The threat of a withdrawal of U.S. forces from Syria and also Afghanistan is a disaster on so many levels, not the least of which being that it is a proverbial slap-in-the-face to our allies in Europe.  As the UK’s Middle East minister, Alistair Burt said …

“There are no vacuums in foreign policy, certainly not in the Middle East. In a fragile region every action is a catalyst for another. If allies cannot be relied upon, others are sought to take their place. Jim Mattis understood – vital any successor agrees.”

And UK’s Defense Minister, Tobias Ellwood …

“The most impressive military mind I’ve had the honour to know. Jim my friend – our world will be less safe without you.”

The co-chair of the European council on foreign relations Carl Bildt had strong words …

“A morning of alarm in Europe. Sec Def Mattis is the remaining strong bond across the Atlantic in the Trump administration. All the others are fragile at best or broken at worst.”
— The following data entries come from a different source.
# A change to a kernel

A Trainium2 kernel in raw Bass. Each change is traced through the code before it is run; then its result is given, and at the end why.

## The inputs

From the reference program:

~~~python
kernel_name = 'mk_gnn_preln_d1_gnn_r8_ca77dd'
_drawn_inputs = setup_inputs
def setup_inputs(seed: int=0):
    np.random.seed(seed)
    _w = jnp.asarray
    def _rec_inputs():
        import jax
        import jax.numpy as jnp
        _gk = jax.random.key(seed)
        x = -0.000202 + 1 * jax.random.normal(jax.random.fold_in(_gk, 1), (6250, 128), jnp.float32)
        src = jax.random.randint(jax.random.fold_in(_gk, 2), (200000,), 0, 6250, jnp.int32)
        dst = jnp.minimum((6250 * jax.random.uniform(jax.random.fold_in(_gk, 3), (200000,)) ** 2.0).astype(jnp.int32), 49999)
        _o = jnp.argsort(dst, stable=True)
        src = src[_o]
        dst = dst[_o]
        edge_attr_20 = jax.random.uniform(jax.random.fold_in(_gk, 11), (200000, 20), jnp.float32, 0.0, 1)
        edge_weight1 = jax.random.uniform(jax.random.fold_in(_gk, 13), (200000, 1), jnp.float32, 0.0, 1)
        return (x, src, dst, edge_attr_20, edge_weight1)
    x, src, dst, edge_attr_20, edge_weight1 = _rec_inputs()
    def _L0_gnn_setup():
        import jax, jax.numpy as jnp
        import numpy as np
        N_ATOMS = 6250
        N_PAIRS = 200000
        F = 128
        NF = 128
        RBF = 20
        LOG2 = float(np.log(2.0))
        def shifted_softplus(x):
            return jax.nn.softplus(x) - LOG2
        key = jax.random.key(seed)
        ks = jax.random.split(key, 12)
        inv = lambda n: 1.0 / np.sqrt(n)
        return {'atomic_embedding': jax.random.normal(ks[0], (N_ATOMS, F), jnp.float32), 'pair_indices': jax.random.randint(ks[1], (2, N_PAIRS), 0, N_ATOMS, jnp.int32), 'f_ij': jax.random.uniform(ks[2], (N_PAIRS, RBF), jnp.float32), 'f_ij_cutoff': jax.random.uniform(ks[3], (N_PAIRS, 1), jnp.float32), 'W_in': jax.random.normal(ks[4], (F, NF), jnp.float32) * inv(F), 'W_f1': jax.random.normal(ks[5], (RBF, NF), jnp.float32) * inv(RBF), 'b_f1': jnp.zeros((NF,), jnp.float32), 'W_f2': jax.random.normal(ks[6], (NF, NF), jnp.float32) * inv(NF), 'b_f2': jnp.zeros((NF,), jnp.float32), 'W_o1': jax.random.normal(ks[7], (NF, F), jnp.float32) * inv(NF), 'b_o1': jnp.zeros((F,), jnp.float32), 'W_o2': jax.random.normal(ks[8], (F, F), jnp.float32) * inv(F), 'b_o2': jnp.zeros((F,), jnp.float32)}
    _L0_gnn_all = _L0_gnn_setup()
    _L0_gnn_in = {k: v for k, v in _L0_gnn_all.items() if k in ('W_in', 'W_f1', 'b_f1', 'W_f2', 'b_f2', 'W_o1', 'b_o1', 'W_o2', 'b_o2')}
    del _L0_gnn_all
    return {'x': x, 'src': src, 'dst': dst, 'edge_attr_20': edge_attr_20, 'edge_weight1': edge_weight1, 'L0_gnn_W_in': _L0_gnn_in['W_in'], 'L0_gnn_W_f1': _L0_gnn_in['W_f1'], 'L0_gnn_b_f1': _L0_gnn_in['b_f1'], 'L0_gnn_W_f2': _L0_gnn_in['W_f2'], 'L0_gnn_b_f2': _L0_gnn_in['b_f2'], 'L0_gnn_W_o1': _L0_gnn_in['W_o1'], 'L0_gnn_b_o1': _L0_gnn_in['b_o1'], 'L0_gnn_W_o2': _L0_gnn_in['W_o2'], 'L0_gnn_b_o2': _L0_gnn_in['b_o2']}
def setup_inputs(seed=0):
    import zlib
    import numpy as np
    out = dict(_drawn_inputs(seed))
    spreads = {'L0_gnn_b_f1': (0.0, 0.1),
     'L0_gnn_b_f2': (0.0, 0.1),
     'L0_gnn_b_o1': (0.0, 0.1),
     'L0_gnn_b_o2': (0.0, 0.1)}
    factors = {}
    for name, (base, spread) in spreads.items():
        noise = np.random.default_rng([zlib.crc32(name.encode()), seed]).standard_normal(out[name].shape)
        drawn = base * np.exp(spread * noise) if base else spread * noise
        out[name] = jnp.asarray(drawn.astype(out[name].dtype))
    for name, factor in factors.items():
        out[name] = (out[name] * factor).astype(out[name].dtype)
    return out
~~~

Guy Verhofstadt, the leader of the Liberal Democrat group in the European parliament, said…

“A victory for Russia, Iran, Turkey, Turkish proxies & the Syrian regime. Unsurprisingly, it leaves Europeans more vulnerable – and shows how wrong it is that we do not have a defence force able to help stabilise our immediate neighbourhood.”
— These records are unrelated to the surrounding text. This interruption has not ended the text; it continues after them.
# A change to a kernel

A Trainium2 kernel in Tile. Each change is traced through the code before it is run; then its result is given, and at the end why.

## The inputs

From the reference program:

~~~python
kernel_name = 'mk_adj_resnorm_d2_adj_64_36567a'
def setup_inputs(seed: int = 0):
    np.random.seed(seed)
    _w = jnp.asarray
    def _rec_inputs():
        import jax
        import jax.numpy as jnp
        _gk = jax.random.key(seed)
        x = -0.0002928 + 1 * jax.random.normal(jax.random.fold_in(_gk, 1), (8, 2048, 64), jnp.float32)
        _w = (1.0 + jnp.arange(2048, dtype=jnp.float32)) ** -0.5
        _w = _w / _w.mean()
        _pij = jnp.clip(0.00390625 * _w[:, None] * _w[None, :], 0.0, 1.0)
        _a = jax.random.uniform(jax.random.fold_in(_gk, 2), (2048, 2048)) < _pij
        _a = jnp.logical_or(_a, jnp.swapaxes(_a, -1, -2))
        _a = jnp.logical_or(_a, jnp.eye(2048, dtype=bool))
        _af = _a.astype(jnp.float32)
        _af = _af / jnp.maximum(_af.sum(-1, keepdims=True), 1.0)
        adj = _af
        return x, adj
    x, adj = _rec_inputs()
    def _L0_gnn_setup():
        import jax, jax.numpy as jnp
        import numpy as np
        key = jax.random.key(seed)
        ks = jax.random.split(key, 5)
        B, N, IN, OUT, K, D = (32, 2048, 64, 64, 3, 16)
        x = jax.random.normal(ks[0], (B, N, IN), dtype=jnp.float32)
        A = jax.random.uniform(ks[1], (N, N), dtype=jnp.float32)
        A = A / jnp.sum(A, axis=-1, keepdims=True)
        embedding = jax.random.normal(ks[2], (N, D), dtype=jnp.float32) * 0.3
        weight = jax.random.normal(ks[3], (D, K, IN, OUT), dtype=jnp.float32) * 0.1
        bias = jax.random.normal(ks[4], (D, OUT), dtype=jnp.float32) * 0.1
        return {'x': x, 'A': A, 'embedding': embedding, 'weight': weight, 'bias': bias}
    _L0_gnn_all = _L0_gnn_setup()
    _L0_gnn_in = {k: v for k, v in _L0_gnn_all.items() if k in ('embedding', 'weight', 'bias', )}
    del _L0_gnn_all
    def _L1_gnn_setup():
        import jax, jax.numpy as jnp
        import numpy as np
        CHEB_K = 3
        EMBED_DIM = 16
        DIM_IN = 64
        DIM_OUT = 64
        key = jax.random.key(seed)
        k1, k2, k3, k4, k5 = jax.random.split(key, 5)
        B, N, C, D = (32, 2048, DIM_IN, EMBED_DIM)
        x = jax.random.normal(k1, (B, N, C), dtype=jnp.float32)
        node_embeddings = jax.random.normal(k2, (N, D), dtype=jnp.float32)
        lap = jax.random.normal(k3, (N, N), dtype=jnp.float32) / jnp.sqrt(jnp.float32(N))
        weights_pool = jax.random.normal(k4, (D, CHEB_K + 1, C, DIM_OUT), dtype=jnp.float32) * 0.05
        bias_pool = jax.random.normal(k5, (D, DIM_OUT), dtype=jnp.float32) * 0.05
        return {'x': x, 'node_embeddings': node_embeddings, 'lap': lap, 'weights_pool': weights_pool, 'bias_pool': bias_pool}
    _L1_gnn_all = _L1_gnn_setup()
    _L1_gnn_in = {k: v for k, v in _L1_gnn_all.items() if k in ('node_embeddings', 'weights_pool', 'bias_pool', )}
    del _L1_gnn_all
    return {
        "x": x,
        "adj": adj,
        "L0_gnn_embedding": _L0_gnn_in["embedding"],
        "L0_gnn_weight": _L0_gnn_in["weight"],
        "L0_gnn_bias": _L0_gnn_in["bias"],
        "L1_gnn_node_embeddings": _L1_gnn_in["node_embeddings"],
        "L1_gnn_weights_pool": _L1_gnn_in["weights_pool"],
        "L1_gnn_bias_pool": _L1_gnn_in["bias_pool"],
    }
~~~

Neither the Syrian withdrawal nor the prospect of cutting troop numbers in Afghanistan were preceded by any serious consultation with his European allies, many of whom either have ground troops or air forces operating in both countries.
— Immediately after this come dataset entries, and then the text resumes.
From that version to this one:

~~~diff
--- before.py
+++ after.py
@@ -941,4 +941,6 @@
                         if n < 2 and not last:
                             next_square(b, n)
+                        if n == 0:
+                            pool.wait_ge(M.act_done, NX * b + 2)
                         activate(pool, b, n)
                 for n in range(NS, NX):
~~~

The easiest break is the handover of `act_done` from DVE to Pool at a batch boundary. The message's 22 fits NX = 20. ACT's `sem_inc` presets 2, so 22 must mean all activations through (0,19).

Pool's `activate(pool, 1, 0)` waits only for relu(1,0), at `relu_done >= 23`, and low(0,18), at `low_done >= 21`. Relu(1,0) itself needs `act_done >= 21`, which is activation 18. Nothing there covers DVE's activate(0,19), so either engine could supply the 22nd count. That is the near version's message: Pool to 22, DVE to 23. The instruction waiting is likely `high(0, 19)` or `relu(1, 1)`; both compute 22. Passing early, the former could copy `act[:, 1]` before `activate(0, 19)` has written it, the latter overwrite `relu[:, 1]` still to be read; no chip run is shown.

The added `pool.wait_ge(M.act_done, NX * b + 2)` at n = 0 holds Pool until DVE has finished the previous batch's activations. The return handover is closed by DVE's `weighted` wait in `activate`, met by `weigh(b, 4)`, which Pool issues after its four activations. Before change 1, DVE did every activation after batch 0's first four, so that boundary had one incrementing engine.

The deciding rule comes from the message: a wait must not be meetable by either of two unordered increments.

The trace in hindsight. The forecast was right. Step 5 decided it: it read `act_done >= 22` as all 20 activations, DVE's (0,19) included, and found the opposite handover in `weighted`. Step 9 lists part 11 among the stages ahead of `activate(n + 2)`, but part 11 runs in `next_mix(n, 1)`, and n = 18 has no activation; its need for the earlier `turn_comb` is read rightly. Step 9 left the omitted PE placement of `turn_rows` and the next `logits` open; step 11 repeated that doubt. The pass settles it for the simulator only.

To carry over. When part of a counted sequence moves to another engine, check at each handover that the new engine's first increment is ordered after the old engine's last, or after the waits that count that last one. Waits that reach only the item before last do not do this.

Trump’s selection of Mattis for Defense Secretary was, presumably, because he believed Mattis had the knowledge and experience to be a key advisor on foreign policy and matters of defense.  So why does he consistently ignore the advice of this very knowledgeable man?  Ego, pure and simple.  And that very ego is likely, if left unchecked, to have a number of very serious consequences for the world.  The Middle East is a tinderbox that could well turn into an inferno in short order.  Our allies may well determine they are finished with this alliance and to hell with the U.S.  Who could blame them?

It is said that Trump made the decision to pull out of Syria after a phone conversation with Turkey’s President Recep Erdoğan, who is planning an attack on Kurdish troops in Syria at some point in the near future.  According to Senator Lindsey Graham …

“What Turkey is going to do is unleash holy hell on the Kurds. In the eyes of Turkey, they’re more of a threat than ISIS. So this decision is a disaster.”

Vladimir Putin was also pleased, saying he agreed with the decision.  But, of course.

Even most conservatives are horrified at the thought of Mattis’ resignation, considering it to be the loss of the last adult in the house.  Neo-conservative editor and political analyst Bill Kristol said it best …

“Never been more alarmed for the nation since coming to DC over three decades ago.”

Republican Senator Ben Sasse expressed deep concern …

“This is a sad day. General Mattis was giving advice [Trump] needs to hear. Mattis rightly believes that Russia & China are adversaries. Isolationism is a weak strategy that will harm Americans.”

Former CIA Director John Brennan weighed in …

“Okay, Republicans. How much longer are you going to let this farcical ‘presidency’ continue? At a time of such political, economic, and geo-strategic turbulence – both nationally and globally – are you waiting for a catastrophe to happen before acting? Disaster looms!”

Remember when then-Secretary of State Rex Tillerson referred to Trump as a “f**king moron”?  He was right.

General Mattis’ departure did not come as a surprise, for the rumour mill has predicted it for a while now but make no mistake … it is a devastating blow, not only for the United States, but for the world.  Nobody can predict where we go from here, for there is a thoroughly unpredictable madman at the helm of this ship.  In light of Trump’s comment this morning that he is willing to keep the government shut down “for a very long time”, and his reckless decisions regarding Syria and Afghanistan, today I can no longer consider myself a citizen of what was once a respectable nation.  I believe it is time for serious calls for Trump’s removal from office, else next year at this time the world may look much different than it does today – and not in any good way.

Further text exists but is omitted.